Normen
AVG §13 Abs3;
AVG §37;
SHG Stmk 1998 §31 Abs1 litb;
SHG Stmk 1998 §31 Abs1;
VwGG §42 Abs2 Z1;
Spruch:
Der angefochtene Bescheid wird wegen Rechtswidrigkeit seines Inhaltes aufgehoben.
Das Land Steiermark hat der Beschwerdeführerin Aufwendungen in der Höhe von EUR 1.106,40 binnen zwei Wochen bei sonstiger Exekution zu ersetzen.
Begründung
Mit dem angefochtenen, im Devolutionsweg ergangenen Bescheid vom 9. August 2007 hat die Steiermärkische Landesregierung dem Antrag der Beschwerdeführerin vom 21. Juni 2005 auf Übernahme der durch den stationären Aufenthalt der Patientin M R im Landeskrankenhaus Graz vom 18. bis zum 21. Jänner 2005 entstandenen Spitalskosten in der Höhe von EUR 2.341,20 aus Mitteln der Sozialhilfe nicht stattgegeben.

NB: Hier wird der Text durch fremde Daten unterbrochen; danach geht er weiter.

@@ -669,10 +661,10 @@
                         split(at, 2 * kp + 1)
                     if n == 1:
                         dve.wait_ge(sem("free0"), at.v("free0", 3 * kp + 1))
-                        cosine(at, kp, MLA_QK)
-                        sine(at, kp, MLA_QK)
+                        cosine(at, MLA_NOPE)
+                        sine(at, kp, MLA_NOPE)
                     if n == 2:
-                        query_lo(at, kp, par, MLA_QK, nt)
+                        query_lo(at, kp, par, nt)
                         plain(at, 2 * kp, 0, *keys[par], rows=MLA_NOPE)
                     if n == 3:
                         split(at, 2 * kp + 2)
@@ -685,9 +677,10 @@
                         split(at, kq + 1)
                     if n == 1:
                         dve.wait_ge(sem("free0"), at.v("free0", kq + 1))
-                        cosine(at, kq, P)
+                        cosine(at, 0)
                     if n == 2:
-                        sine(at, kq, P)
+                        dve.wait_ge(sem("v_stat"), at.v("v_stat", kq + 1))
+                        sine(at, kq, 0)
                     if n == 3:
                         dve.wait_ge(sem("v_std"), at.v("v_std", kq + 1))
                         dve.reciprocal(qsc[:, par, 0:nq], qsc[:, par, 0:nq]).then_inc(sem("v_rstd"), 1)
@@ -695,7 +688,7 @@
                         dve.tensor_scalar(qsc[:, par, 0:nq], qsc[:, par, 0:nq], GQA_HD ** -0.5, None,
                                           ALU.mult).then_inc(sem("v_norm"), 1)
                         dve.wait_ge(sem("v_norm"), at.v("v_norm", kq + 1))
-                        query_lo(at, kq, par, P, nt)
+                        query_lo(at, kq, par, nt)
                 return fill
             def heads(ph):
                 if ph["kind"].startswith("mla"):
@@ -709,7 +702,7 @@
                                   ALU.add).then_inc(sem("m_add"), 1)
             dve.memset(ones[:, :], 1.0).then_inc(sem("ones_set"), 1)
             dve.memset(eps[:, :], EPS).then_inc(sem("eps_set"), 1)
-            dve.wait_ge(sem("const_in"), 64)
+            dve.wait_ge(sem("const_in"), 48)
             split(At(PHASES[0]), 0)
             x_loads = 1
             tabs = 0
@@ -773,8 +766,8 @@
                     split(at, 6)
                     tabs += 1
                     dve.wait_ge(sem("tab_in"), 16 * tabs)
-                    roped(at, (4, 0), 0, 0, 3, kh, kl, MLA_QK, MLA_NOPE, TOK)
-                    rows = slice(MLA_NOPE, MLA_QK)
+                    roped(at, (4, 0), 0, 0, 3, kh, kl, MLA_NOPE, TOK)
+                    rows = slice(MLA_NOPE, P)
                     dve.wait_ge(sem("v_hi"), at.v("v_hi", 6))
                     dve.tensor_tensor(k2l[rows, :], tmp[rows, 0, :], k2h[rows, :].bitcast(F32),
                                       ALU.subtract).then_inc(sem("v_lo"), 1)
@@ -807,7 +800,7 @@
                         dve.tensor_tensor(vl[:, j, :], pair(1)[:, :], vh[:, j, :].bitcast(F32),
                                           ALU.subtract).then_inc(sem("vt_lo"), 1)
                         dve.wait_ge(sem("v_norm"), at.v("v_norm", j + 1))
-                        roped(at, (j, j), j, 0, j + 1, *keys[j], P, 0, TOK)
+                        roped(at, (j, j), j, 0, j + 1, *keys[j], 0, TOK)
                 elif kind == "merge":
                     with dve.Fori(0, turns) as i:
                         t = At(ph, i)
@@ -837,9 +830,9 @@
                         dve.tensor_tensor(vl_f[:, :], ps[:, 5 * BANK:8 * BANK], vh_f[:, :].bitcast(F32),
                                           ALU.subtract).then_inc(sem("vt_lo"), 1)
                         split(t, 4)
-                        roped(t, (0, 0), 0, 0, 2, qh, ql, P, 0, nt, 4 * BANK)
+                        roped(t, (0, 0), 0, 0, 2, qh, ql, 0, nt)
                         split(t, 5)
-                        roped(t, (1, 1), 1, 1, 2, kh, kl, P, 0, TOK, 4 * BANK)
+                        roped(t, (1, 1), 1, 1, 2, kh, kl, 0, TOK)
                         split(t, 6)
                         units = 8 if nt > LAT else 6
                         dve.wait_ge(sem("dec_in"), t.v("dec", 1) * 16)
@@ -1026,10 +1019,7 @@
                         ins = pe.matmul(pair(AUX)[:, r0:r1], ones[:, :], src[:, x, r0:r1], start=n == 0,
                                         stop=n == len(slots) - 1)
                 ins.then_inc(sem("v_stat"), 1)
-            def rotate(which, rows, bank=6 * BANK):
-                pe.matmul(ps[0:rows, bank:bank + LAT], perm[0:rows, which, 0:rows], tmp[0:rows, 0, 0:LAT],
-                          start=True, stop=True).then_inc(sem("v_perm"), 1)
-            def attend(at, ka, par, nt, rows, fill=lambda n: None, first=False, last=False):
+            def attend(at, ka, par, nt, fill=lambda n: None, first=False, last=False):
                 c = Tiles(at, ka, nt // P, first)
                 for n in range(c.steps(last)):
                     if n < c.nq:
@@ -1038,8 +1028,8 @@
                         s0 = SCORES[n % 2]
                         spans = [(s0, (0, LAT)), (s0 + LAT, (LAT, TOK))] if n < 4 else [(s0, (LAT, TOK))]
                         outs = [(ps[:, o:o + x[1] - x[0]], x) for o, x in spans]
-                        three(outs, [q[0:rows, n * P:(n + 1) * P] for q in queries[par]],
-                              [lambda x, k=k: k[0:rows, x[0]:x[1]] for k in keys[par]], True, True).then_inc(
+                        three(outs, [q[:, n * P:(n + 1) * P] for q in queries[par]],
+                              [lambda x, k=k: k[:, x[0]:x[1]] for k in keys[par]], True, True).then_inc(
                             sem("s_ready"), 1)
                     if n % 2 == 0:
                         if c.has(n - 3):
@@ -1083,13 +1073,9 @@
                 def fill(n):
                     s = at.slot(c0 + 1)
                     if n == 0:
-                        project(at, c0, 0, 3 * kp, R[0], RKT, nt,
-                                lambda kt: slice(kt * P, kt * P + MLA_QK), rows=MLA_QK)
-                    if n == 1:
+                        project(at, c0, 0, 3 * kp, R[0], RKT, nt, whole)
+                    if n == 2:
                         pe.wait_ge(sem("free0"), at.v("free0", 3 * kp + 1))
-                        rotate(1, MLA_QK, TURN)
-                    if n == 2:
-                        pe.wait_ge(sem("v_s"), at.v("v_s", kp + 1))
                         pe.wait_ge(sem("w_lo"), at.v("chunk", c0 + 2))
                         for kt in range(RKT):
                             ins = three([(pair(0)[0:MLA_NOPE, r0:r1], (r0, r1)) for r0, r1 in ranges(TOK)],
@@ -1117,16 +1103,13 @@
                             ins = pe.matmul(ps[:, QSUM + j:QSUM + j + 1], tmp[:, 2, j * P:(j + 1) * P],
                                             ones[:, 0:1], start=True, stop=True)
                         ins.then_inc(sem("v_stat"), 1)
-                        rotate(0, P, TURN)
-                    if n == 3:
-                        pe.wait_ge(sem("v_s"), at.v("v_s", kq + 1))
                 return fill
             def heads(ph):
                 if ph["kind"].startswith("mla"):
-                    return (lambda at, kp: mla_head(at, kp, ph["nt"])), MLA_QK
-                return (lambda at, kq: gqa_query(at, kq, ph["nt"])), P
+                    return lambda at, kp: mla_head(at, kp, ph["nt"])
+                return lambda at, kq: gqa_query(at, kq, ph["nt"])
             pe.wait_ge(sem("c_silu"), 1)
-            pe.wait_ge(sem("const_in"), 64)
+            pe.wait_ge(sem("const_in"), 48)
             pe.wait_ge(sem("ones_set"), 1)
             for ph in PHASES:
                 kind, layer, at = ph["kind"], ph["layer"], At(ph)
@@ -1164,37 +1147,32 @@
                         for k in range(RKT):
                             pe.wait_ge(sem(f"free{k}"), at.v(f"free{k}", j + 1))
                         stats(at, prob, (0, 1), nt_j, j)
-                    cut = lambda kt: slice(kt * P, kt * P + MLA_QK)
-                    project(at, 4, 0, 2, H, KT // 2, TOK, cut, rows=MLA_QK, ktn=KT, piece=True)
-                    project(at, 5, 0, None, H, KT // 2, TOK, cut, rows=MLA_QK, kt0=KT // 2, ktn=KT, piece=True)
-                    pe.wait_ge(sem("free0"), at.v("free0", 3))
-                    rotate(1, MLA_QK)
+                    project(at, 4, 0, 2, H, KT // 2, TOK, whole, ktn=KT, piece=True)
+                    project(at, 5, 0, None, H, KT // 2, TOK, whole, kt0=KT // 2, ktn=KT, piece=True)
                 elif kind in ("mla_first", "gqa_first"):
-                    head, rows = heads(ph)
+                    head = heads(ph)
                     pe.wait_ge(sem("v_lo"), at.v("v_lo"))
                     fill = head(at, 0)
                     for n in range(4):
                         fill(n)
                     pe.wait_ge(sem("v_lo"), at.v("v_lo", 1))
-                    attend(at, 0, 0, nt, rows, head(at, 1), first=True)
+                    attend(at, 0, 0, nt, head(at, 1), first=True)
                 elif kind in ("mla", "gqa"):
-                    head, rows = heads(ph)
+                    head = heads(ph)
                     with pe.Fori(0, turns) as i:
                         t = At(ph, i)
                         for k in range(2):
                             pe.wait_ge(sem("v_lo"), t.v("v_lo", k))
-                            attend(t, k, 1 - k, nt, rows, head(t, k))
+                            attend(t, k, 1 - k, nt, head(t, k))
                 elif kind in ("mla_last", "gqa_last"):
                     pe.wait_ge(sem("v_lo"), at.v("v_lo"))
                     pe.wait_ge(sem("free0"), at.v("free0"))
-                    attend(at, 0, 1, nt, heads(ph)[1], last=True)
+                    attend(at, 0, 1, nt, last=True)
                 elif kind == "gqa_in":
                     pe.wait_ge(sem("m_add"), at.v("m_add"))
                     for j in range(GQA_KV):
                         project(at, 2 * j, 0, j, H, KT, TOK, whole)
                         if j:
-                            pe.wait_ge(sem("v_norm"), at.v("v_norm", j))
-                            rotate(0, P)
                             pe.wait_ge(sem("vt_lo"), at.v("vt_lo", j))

Begründend wurde ausgeführt, die minderjährige M R sei vom
18. bis 21. Jänner 2005 an der Universitätsklinik für Kinder- und Jugendheilkunde am Landeskrankenhaus Graz stationär aufgenommen worden. Die Beschwerdeführerin habe den Antrag vom 21. Juni 2005 auf Spitalskostenrückersatz beim Magistrat Graz, Sozialamt, gestellt, weil kein Leistungsanspruch bei einem Versicherungsträger habe festgestellt werden können.
Der Magistrat Graz, Sozialamt, habe in der Folge Erhebungen eingeleitet, um das Vorliegen der Voraussetzungen für einen Rückersatzanspruch gemäß § 31 Steiermärkisches Sozialhilfegesetz (Stmk. SHG) zu prüfen. Am 1. Juli 2005 sei seitens des Sozialamtes ein Verbesserungsauftrag gemäß § 13 Abs. 3 AVG an die Beschwerdeführerin mit dem Ersuchen ergangen, die finanzielle Hilfsbedürftigkeit entsprechend zu präzisieren, weil diese mit der Antragstellung nicht schlüssig glaubhaft gemacht worden sei. Laut Aktenvorgang sei auf diesen Verbesserungsauftrag seitens der Beschwerdeführerin nicht reagiert worden. Vom Magistrat Graz, Sozialamt, sei innerhalb der Frist von sechs Monaten kein Bescheid ausgestellt worden bzw. wäre im Gegenständlichen der Antrag gemäß § 13 Abs. 3 AVG zurückzuweisen gewesen.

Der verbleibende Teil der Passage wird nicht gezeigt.